Just got an answer from julia-users mailing list that solves this problem using Images.jl, a library to work with images in Julia.

They developed a function called "label_components" to identify connected components in matrices.

Then I use a customized function called "findMat" to get the indices of such matrix of components for each component.

The answer, in Julia language:

    using Images

    function findMat(mat,value)
        return(collect(zip(ind2sub(size(mat),find( x -> x == value, mat))...)));
    end

    mat = [1 1 0 0 0 ; 1 1 0 0 0 ; 0 0 0 0 1 ; 0 0 0 1 1]

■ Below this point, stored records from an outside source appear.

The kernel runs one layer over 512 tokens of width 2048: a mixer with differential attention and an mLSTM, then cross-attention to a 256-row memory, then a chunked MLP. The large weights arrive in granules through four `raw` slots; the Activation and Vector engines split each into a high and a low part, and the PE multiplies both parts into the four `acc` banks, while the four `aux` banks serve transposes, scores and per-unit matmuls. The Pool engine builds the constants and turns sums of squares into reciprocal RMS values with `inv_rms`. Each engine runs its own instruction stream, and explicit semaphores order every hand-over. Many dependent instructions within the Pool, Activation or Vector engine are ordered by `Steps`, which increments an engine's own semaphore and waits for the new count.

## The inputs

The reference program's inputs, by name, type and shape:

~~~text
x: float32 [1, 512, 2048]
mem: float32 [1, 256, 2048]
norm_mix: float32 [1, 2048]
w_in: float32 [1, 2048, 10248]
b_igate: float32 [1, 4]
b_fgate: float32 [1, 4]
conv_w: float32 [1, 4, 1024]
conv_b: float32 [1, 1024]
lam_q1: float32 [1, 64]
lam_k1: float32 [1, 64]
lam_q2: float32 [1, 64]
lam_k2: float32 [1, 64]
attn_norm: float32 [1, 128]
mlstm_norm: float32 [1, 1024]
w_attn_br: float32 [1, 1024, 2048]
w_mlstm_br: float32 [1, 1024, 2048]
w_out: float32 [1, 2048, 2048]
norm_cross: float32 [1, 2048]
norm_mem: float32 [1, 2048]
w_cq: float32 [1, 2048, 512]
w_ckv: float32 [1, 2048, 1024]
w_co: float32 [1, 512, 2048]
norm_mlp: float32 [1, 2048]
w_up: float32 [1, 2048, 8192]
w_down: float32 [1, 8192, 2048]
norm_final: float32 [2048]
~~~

    labels = label_components(mat);

    for c in 1:maximum(labels)
        comp = findMat(labels,c);
        println("Component $c is composed by the following elements (row,col)");       
        println("$comp\n"); 
    end

The answer is pretty simple (though i can't provide python code):

1. collect all 1s into a list
2. select an arbitrary element of the list generated in step1 and use an arbitrary graph-traversal algorithm to traverse all neighbored 1s and remove visited 1s from the list generated in step 1
3. repeat step2 until the list generated in step 1 is empty

In pseudocode (using BFS):

//generate a list with the position of all 1s in the matrix
list pos
for int x in [0 , matrix_width[
    for int y in [0 , matrix_height[
        if matrix[x][y] == 1
            add(pos , {x , y})

while NOT isempty(pos)
    //traverse the graph using BFS
    list visited
    list next

    add(next , remove(pos , 0))

    while NOT isempty(next)
        pair p = remove(next , 0)
        add(visited , p)
        remove(pos , p)

        //p is part of the specific graph that is processed in this BFS
        //each repetition of the outer while-loop process a different graph that is part 
        //of the matrix

        addall(next , distinct(visited , neighbour1s(p)))

Using Image.jl's label_components is indeed the easiest way to solve the core problem. However, your loop over 1:maximum(labels) may not be efficient: it's O(N*n), where N is the number of elements in labels and n the maximum, because you visit each element of labels n times.

You'd be much better off just visiting each element of labels just twice: once to determine the maximum, and once to assign each non-zero element to its proper group:

using Images

function collect_groups(labels)
    groups = [Int[] for i = 1:maximum(labels)]
    for (i,l) in enumerate(labels)
        if l != 0
            push!(groups[l], i)
        end
    end
    groups
end

mat = [1 1 0 0 0 ; 1 1 0 0 0 ; 0 0 0 0 1 ; 0 0 0 1 1]

labels = label_components(mat)
groups = collect_groups(labels)

Output on your test matrix:

2-element Array{Array{Int64,1},1}:
 [1,2,5,6] 
 [16,19,20]

Calling library functions like find can occasionally be useful, but it's also a habit from slower languages that's worth leaving behind. In julia, you can write your own loops and they will be fast; better yet, often the resulting algorithm is much easier to understand. collect(zip(ind2sub(size(mat),find( x -> x == value, mat))...)) does not exactly roll off the tongue.